To better understand how WDQS can be improved (particularly in terms of scaling) we need a better understanding of our users and their use cases.
- Define the questions we want answered from the data we have
- Implement additional data collection if needed
- Work with analysts to answer those questions
Various questions consolidated from Search Platform virtual offsite
- 2% of queries are taking 95% of the server time: what are those 2% of queries doing? Can / should we restrict them? Are those broken bot queries, or actually valuable?
- what are the most expensive User Agents?

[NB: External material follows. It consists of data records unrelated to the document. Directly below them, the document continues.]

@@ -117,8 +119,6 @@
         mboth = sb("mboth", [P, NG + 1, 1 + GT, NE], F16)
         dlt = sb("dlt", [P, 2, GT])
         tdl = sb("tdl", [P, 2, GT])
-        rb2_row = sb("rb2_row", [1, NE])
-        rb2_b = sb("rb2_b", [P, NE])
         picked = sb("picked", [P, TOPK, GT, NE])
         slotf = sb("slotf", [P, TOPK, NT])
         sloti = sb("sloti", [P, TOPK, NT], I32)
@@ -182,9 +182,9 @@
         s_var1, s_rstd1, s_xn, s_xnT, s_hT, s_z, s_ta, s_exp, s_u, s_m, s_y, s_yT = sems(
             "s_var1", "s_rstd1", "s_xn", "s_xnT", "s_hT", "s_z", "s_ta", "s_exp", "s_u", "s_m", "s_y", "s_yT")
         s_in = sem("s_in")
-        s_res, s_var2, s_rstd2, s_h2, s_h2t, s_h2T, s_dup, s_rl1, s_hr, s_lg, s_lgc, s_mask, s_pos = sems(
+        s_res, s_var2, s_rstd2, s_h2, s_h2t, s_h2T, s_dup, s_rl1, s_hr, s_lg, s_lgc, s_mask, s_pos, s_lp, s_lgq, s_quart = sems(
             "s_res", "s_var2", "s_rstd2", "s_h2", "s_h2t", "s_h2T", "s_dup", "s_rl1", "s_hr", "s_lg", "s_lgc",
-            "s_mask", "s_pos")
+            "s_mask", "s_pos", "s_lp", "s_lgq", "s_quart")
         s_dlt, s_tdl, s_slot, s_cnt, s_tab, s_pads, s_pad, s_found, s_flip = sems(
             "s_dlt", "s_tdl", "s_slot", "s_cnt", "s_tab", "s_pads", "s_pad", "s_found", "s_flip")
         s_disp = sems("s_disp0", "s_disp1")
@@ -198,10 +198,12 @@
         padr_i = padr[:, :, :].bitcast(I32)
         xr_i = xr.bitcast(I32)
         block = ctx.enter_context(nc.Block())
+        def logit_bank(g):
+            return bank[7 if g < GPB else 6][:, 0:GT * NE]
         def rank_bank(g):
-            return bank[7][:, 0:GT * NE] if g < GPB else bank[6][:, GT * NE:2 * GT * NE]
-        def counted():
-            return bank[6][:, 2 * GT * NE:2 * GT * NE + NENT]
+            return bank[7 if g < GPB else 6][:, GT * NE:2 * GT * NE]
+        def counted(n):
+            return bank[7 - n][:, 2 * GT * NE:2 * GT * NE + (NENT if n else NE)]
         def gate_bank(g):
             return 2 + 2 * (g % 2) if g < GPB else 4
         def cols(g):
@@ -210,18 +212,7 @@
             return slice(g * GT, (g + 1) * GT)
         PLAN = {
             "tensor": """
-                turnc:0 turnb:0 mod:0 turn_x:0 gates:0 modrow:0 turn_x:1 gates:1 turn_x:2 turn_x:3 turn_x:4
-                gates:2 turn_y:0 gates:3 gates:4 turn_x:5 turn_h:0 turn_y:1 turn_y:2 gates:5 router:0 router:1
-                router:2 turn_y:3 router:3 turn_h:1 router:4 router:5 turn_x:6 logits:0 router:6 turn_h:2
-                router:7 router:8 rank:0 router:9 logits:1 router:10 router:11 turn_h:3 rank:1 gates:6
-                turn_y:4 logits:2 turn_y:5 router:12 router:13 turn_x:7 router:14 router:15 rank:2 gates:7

Can we identify heavy users and work with them to reduce that load?
- what percentage of queries / which kind of queries care about the freshness of the data?
- how important is it to have the full graph to answer questions that people are asking? can we infer that from the queries data?
- do we have strongly connected components in the Wikidata graph? Can this be used to split the graph in sub graphs?
random notes from Search Platform virtual offsite:
- we need to pair someone who knows what to look for with someone who knows how to look for things (@Addshore and @JAllemandou?)
- Currently, we only log the queries. For search, we also log the results, maybe something similar could help answer our questions. Maybe that’s a lot of data. Even just the size of the response might be interesting.
- If we can find entities used in queries and can we group them. If queries are person A, person B, … we should be able to know that queries are about people.